I’ve never brainstormed this publicly before.  I feel naked.  But here’s my thought process about the last three months or so in which I’ve taken part in many events that were part of a nebulous workshop experience that shared William Forsythe’s process and ideas with about 26-27 undergraduate and graduate students in the Dance Department at Ohio State.  

William Forsythe has been incredibly generous with his ideas.  We watched improvisation technologies and spent time on our own, trying the ideas on in the studio.  We watched Forsythe’s solo and read Choreographic Objects.  We read, talked, danced, and wrote about how these inputs made us feel and compelled us to move.  We spent six weeks in Meghan Durham’s technique class together, and four weeks with Nik Haffner, choreographer, teacher and former dancer with the Forsythe company.  We also helped with the installation of Monster Partitur for the Wexner center and attended events around the symposium.

This amounts to one of the largest, deepest arcs of learning of my life so far.   Just the amount of time spent, and the combination of head space and kinesthetic response, and the constant allowance for play between the two that was allowed.  Yes, it was a chance to stay with a group of people while doing work of the body and mind and whatever it is that is both, or is more than both, when you start to use both together.

I’m not sure right now what the goal of the workshop was.  ”Forsythe Workshop” would sound as if the goal was to dance like Forsythe dancers, to get the style by the end.  And in general, there were stylistic things we all learned.  The very first exercise we did with Nik (after some fun, brain twisting drawing games) was Floor Brushing, in which  you play with the feet on the floor, envisioning them as a japanese calligrapher’s brush, an articulate instrument.  We practiced, developed, articulation of this foot-to-floor relationship with many, many possibilities for points of contact with the floor.  We practiced involving and including the spine in the movement, and sensing our body’s weight as we moved in and out of the floor.  We really paid attention to these feet.  Like ballet dancers do.  And already, stylistically, we looked a little, tiny bit more like forsythe dancers.

Also, in practicing some others of the specific improvisation technologies, we tried on some of the gestures and ways of moving specific to the forsythe style. .  These were problems to be solved with movement (I think my choice to describe the technologies that way is a reference to Scott DeLahunta’s talk during the Forsythe Symposium this week.).  Solving these problems gave me access to other stylistic features I see in Forsythe dancers.  Crazy-articulate upper arms, spine, feet, hips – a full range of body movement.  Particularly more than you ever see anyone do with their upper arms.  Lots of sequencing though adjacent parts of the body, or shifting points of initiation throughout the body.

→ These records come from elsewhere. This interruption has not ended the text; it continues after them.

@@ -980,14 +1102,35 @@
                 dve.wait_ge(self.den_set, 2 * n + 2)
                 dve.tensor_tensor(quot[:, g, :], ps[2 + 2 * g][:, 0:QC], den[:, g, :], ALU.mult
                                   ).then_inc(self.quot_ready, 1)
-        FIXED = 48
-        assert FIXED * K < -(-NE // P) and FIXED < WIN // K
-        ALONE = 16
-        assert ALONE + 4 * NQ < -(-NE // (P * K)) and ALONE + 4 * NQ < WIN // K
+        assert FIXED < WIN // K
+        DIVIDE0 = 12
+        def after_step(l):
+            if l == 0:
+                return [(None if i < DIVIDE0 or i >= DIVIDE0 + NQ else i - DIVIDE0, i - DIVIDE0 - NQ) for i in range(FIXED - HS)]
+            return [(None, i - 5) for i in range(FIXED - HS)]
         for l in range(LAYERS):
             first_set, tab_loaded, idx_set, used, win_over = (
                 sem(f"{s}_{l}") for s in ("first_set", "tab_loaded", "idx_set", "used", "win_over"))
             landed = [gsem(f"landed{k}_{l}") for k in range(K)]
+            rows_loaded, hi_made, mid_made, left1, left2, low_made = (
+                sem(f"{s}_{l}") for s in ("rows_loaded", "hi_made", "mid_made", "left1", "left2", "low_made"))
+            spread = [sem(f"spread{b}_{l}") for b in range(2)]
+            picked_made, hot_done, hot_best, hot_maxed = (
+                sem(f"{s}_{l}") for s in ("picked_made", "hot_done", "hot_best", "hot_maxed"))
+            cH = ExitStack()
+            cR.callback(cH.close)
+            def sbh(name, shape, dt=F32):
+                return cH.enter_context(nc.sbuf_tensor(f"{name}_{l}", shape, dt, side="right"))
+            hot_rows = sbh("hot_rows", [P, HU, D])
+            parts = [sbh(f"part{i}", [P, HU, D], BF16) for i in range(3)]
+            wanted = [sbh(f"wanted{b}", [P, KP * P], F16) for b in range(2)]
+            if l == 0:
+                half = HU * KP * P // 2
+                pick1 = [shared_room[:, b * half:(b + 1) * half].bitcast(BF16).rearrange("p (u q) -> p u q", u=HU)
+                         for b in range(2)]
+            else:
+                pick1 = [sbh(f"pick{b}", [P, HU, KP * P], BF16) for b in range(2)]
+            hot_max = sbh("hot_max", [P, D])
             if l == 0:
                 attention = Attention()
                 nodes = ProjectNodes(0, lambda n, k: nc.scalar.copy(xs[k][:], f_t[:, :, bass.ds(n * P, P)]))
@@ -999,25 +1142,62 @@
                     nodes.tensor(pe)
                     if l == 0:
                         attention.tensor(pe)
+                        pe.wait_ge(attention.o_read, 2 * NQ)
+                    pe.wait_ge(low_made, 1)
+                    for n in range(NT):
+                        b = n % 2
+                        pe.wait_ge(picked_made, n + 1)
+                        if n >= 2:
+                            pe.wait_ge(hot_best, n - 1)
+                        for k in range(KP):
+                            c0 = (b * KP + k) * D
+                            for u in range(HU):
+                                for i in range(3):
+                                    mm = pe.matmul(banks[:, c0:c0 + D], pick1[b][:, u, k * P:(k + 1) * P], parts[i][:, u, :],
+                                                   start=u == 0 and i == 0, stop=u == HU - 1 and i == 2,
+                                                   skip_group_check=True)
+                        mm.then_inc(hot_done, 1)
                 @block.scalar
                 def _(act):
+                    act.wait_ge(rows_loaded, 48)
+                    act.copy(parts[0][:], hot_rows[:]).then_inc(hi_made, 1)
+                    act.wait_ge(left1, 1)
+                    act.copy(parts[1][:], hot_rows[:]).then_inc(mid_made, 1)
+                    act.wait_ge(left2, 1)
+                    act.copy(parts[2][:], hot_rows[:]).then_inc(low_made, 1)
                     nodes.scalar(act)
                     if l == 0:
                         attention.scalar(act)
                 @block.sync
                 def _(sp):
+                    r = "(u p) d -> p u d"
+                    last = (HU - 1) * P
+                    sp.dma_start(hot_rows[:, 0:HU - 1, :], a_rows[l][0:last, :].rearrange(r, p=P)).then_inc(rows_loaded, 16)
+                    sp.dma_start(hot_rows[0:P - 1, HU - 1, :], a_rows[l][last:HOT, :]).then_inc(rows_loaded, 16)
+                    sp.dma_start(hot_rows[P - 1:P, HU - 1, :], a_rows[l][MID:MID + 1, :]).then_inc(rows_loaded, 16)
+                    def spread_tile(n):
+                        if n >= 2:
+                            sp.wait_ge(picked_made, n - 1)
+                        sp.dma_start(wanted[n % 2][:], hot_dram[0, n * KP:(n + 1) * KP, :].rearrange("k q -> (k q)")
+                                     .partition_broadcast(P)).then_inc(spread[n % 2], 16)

What Does Knowing Feel Like?

Like Michael, I feel unprepared to post right now.  The events surrounding the release of Synchronous Objects have left me feeling like an imbecilic imposter here in an academic setting.  What can I possibly say?  All these smart people talking at me, and I start to feel so dumb.  

I also feel a pleasurable pull, an extension beyond my understanding into areas where I am groping.  This is partcularly applicable to Alva Noe and Scott DeLahunta’s presentations.  I feel a bit disoriented, unable to understand what I’ve seen, heard, and where I am in relationship to it.  A bit of trauma, of scrambling to understand what has just happened to me, what it could mean.  And the fear of never finding my footing, of never thinking a coherent thought again, or of never being able to think a thought that might be important to someone, might somehow be considered research.